··· Data shown

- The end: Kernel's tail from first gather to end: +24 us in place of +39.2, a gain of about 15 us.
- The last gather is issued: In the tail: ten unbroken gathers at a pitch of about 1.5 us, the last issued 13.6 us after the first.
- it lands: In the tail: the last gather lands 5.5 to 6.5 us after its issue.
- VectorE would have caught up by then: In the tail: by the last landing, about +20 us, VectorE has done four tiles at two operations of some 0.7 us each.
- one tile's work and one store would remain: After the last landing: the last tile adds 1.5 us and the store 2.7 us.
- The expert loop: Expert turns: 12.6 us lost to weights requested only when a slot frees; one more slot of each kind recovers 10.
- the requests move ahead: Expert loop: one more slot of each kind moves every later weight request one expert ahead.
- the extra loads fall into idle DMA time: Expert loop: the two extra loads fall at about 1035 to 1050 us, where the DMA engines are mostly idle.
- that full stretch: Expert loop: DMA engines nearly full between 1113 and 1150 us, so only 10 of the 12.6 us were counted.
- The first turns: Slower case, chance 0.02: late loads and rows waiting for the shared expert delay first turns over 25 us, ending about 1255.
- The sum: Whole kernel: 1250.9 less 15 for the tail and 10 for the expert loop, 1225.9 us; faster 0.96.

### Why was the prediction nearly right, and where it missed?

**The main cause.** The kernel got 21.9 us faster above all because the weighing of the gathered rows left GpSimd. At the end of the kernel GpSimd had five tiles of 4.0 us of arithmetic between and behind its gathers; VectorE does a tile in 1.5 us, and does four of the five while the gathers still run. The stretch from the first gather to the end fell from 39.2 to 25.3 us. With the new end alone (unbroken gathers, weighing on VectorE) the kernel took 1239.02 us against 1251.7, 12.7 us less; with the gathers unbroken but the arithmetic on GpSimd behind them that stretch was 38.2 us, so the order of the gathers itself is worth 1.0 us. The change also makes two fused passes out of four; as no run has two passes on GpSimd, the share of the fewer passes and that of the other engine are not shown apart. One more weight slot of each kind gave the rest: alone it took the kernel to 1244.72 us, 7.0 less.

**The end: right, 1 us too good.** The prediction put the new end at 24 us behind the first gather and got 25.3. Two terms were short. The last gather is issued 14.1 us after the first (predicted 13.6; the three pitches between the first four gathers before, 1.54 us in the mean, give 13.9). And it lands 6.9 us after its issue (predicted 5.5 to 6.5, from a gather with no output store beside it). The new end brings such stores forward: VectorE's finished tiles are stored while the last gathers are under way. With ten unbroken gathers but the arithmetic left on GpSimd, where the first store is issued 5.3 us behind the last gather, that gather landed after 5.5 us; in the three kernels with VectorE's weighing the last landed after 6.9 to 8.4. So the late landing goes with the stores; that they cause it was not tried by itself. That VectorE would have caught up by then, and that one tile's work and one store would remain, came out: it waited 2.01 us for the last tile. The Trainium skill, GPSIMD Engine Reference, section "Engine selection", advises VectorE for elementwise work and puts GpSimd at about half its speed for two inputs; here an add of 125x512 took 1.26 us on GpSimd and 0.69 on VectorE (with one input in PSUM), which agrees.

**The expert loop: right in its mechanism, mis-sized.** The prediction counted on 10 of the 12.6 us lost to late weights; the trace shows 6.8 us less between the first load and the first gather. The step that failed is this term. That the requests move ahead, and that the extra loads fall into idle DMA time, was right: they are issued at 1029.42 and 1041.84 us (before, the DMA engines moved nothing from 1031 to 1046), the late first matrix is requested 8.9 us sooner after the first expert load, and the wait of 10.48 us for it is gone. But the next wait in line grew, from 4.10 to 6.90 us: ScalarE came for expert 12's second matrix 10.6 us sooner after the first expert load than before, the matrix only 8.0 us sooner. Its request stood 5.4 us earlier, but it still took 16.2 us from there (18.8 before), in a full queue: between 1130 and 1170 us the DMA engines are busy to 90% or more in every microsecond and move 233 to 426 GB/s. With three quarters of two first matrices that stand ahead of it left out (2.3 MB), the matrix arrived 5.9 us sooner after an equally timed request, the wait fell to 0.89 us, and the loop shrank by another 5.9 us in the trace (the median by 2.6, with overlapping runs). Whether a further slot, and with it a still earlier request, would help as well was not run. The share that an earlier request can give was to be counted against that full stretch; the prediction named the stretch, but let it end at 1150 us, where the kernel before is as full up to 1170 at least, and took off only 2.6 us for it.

······
··· Data shown

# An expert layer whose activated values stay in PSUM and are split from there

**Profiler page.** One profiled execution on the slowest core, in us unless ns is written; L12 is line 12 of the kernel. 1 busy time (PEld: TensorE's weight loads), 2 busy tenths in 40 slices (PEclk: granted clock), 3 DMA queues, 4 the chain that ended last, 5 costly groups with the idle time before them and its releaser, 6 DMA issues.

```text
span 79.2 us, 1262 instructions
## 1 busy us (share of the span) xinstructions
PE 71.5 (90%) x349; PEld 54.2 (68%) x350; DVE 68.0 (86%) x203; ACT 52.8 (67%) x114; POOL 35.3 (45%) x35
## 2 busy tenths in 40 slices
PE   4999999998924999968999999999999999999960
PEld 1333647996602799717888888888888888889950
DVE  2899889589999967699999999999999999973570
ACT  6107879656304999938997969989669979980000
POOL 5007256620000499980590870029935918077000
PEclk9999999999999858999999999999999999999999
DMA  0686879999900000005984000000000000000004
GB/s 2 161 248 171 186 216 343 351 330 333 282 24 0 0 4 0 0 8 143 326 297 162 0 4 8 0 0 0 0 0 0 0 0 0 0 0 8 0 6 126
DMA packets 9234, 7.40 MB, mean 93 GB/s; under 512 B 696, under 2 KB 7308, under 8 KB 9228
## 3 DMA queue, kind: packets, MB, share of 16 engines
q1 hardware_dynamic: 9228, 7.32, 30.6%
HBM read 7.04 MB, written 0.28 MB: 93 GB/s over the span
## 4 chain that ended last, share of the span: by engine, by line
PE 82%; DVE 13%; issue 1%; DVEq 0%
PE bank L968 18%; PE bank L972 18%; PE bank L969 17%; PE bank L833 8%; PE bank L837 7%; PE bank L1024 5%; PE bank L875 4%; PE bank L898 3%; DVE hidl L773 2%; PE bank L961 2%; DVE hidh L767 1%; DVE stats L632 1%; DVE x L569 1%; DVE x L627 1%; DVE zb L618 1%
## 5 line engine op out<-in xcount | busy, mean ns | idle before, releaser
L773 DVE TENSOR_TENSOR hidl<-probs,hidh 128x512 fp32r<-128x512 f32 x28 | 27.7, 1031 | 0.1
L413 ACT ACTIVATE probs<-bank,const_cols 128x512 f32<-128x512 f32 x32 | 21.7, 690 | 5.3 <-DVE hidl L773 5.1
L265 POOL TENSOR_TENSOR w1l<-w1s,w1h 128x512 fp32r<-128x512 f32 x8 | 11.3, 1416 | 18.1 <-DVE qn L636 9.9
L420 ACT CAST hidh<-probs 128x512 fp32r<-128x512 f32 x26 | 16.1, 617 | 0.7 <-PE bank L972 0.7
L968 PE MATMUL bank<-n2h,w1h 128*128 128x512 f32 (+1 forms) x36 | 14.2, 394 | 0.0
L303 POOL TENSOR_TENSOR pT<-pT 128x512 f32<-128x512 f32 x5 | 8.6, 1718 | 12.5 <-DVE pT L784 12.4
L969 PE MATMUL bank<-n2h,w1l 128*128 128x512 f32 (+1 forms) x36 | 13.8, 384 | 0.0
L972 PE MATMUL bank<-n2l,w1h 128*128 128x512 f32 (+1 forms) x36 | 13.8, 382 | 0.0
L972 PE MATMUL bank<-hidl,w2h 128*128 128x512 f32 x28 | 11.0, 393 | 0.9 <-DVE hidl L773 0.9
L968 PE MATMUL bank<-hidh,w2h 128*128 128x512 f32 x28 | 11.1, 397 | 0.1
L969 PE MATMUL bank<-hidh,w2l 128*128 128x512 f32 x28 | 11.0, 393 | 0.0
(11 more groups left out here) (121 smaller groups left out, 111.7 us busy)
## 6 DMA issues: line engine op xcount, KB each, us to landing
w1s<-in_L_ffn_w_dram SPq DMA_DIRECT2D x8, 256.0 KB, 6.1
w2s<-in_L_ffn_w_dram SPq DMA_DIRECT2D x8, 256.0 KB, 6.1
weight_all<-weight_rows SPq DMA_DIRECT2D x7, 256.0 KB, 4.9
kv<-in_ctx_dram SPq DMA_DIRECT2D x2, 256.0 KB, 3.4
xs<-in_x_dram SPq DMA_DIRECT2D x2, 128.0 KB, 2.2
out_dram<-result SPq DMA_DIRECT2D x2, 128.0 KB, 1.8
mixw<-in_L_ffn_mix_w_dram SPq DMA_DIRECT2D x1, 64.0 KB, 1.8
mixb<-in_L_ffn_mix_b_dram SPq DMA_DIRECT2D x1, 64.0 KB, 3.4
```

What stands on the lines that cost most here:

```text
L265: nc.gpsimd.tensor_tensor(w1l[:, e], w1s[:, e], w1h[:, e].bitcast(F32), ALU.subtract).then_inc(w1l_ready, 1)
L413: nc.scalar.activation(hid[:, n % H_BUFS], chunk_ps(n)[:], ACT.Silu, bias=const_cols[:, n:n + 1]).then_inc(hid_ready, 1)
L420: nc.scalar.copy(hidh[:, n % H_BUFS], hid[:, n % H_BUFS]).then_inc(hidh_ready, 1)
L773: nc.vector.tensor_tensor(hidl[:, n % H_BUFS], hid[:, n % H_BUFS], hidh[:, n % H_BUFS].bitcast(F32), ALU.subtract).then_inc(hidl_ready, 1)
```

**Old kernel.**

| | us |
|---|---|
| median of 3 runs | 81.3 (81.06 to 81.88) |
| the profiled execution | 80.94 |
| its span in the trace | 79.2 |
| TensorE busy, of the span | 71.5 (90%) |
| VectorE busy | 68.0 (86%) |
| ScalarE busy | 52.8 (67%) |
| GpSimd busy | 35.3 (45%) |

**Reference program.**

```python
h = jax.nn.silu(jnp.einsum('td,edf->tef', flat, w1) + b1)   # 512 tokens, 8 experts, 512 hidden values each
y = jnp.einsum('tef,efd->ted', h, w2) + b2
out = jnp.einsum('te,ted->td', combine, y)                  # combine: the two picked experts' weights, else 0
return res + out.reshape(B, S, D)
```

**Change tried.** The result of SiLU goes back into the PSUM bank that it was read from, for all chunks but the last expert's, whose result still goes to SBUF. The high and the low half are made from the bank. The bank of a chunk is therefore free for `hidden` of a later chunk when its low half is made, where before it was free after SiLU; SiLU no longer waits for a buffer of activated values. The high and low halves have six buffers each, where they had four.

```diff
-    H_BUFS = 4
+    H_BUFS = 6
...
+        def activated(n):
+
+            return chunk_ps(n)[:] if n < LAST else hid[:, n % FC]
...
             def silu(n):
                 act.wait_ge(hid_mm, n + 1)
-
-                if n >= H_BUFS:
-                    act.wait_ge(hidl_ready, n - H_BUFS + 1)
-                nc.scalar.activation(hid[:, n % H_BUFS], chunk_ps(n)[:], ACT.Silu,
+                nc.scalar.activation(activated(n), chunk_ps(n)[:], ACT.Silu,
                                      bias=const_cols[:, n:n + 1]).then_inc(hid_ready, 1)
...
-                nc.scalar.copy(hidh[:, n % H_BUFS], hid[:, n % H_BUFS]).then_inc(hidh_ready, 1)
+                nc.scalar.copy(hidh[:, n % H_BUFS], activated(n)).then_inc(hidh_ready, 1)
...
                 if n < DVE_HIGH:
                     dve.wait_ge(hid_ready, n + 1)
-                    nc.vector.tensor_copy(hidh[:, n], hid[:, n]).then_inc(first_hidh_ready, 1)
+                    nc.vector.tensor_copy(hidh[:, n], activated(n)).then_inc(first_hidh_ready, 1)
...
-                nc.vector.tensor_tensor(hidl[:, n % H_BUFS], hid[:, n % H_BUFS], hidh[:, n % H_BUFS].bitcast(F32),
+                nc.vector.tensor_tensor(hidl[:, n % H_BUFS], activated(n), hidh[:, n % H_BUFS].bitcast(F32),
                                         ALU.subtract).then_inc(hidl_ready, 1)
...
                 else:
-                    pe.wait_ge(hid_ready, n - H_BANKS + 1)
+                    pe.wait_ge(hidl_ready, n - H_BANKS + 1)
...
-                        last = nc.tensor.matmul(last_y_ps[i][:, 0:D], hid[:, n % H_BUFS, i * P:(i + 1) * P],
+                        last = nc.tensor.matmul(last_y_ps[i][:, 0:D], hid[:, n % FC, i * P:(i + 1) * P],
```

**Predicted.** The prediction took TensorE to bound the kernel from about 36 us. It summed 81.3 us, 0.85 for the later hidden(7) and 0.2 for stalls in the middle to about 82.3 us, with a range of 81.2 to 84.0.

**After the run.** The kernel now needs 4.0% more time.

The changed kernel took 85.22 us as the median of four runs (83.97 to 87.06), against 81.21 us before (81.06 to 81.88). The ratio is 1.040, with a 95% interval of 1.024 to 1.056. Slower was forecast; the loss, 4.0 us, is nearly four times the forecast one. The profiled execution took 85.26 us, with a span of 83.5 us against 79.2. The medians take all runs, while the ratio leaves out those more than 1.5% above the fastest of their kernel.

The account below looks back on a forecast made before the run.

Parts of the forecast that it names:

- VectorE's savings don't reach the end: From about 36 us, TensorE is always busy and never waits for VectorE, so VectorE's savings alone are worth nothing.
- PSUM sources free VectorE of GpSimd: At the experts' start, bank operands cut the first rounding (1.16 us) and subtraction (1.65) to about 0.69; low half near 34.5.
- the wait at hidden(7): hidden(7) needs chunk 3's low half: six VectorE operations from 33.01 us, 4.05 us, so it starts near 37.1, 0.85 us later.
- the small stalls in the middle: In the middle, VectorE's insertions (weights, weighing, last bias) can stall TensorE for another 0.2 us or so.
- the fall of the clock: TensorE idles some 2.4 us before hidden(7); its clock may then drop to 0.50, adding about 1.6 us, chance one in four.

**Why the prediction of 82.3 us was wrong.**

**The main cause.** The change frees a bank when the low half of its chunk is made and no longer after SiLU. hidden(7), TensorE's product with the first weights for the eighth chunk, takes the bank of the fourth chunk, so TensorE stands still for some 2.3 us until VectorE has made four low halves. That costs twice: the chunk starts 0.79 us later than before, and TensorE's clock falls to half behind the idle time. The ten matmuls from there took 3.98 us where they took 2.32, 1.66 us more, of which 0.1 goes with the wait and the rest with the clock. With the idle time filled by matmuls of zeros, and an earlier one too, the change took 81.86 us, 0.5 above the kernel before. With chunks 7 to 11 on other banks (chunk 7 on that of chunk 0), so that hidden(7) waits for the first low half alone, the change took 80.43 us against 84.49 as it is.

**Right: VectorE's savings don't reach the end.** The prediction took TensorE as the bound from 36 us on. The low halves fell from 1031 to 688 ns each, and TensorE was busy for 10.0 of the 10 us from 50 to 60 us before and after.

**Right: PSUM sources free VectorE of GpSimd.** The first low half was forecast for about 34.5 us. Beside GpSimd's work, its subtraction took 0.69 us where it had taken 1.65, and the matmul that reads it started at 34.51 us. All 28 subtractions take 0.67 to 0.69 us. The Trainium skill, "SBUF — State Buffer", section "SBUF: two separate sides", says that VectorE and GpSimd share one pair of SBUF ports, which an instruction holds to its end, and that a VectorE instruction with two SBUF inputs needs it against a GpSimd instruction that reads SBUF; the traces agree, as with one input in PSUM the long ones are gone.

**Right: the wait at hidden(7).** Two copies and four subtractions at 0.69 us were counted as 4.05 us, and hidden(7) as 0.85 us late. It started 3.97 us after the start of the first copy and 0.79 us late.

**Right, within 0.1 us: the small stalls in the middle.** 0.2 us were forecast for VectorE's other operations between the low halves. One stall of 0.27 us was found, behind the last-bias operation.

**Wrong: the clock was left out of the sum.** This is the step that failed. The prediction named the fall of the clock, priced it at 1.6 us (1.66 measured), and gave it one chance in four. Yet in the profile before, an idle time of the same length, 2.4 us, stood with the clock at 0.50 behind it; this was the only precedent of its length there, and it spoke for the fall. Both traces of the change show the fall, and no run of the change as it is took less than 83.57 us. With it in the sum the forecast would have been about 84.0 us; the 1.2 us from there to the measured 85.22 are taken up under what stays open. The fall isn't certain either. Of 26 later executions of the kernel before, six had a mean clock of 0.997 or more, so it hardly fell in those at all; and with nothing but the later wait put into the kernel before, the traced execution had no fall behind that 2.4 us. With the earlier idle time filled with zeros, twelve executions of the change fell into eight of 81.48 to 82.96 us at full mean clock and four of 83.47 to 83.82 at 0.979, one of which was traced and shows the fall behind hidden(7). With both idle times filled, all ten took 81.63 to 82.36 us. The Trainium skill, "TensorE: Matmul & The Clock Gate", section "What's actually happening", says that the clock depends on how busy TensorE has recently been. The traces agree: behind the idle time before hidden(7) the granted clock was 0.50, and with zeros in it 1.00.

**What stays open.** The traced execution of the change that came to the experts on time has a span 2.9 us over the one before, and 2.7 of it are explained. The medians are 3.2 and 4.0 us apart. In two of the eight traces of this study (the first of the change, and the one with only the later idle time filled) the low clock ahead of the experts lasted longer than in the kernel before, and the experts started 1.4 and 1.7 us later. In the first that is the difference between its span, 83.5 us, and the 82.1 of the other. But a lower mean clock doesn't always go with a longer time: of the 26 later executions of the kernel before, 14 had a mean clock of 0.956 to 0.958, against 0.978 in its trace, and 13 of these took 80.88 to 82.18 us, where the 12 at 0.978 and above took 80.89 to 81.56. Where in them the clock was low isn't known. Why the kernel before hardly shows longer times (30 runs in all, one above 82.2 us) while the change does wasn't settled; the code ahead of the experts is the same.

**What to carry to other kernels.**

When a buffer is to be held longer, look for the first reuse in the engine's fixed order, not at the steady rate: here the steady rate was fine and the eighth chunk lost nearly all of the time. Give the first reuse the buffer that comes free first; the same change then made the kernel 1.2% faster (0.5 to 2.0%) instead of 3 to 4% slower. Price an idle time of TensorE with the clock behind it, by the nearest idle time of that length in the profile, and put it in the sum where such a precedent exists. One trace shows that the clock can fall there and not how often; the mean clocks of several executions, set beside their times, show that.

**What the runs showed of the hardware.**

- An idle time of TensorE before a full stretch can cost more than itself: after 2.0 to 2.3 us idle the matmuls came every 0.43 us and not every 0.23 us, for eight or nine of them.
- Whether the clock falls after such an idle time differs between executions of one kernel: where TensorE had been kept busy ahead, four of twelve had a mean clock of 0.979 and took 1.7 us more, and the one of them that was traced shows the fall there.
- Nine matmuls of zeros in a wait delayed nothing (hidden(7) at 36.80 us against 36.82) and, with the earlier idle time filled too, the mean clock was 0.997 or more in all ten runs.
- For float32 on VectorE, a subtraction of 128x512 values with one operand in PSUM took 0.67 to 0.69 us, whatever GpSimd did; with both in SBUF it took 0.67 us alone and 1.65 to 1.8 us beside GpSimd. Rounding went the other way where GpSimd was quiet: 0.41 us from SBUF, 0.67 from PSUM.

······

Problem: Beginning at the line above with "- The first" and finishing at the line with "### Why was", return each line exactly and return nothing else.

Expected answer:
- The first turns: Slower case, chance 0.02: late loads and rows waiting for the shared expert delay first turns over 25 us, ending about 1255.
- The sum: Whole kernel: 1250.9 less 15 for the tail and 10 for the expert loop, 1225.9 us; faster 0.96.

### Why was the prediction nearly right, and where it missed?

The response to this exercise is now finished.